UNHRC: Ethiopia Blocks an Investigation Into the Country’s Human Rights Abuses
On 31 March 2022, funding for the independent investigation into abuses in the Ethiopian conflict was subject to a vote in a United Nations General Assembly budget committee. The voting comes in response to the Ethiopian proposal to restrict funds for the investigation. In December, the United Nations Human Rights Council in Geneva initiated an inquiry in order to gather evidence and identify individuals responsible for the atrocities. Ethiopia’s representatives promised not to participate, calling the initiative, pushed by Western countries, “politically motivated.” Human Rights Watch has called on UN member states to reject the Ethiopian movement. The war between Ethiopian federal troops and forces loyal to the Tigray People’s Liberation Front (TPLF), controlling the Tigray region, broke out 16 months ago. During last year, fighting spread from Tigray to neighbouring Amhara and Afar before Tigray rebel forces were repulsed.
UNHCR: Uganda Continues to Host Refugees from DRC After Recent Clashes
On 1 April 2022, the UN Refugee Agency reported that some 10,000 refugees were being assisted in the Kisoror region in Uganda after they had fled clashes in the Democratic Republic of Congo (DRC), which began on 28 March 2022 by the Ugandan Government in partnership with the UNHCR. Furthermore, around 36,000 people have been internally displaced, among them most are being hosted by families or in markets and schools.
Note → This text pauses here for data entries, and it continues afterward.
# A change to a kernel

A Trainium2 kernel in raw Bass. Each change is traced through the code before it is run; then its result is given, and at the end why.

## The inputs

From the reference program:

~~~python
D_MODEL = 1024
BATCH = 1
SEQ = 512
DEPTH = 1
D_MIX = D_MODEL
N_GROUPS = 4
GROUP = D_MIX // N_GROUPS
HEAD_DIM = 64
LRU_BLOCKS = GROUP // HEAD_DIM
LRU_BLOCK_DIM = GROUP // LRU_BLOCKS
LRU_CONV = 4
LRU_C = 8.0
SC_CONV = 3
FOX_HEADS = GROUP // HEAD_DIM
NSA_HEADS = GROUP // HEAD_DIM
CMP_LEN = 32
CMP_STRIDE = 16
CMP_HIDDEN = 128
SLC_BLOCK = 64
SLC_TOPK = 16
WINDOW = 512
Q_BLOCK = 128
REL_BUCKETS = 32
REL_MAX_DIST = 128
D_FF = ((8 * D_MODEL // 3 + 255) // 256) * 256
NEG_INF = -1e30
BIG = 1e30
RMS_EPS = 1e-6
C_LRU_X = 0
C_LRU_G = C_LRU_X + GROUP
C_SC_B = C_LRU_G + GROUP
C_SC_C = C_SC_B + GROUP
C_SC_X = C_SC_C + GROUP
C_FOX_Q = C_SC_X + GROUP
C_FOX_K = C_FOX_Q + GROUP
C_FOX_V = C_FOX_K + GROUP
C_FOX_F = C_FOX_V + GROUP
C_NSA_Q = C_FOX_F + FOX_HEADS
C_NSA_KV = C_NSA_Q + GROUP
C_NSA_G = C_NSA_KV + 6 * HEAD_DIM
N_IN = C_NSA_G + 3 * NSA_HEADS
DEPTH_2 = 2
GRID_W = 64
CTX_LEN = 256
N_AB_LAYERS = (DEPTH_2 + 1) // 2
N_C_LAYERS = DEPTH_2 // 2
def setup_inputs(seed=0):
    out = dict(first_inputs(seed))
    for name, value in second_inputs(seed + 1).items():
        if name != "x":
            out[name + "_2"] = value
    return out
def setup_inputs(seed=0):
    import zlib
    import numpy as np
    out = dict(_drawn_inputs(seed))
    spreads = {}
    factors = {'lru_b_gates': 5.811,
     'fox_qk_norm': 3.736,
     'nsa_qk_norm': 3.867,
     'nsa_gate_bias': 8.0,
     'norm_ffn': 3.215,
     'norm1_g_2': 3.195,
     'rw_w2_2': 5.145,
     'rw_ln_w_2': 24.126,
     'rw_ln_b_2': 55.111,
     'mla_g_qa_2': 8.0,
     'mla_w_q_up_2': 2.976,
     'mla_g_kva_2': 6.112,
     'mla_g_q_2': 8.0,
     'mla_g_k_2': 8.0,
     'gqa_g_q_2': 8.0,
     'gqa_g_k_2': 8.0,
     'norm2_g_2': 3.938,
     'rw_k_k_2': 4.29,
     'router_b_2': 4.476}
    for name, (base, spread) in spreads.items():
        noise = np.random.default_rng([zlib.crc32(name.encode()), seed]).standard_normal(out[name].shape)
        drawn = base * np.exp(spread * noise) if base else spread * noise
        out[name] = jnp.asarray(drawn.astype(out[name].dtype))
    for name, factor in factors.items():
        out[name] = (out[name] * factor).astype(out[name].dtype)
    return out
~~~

Joel Boutroue, UNHCR’s Representative to Uganda, stated that the UNHCR with Uganda’s Office of the Prime Minister were promptly responding to the situation on the ground by managing various transit centres for asylum seekers along the border of the DRC. They have been able to relocate around 2350 asylum seekers to the nearby Nyakabande transit centre. Uganda has been commended for hosting refugees and currently, there is a need for $343.3 million for sustaining humanitarian operations in the country, and only nine per cent of the amount has been funded so far. The operations in DRC require funding of $225.4 million to fulfil the needs of 5.6 million internally displaced people, but with it being underfunded, the humanitarian needs of these people still remain unmet.
Sri Lanka: President’s House Stormed and 50 People Injured in Protests Amid Economic Crisis
On 1 April 2022, hundreds of protesters gathered at the residence of Sri Lankan President Gotabaya Rajapaksa, calling for him and the government to resign. The protesters attempted to attack the president’s mansion, triggered by the government’s poor handling of the country’s escalating economic crisis. The unrest resulted in an overnight curfew, as well as the arrest of 45 persons. Nearly 50 individuals were hurt and sent to the hospital, including journalists, as authorities deployed tear gas and water cannon to disperse the gathering. The government has been lacking the funds to pay for the fuel required by the power plants and has even turned off the street lighting to conserve energy. Without air conditioning or fans during the power outages that last between 10 to 12 hours, citizens are suffering. The crisis has spread to the hospitals that had to cancel surgeries due to a scarcity of fuel to power the generators that serve as backup during blackouts. India, China, and the US have loaned billions of US dollars to the Sri Lankan government that is now looking for an International Monetary Fund bailout.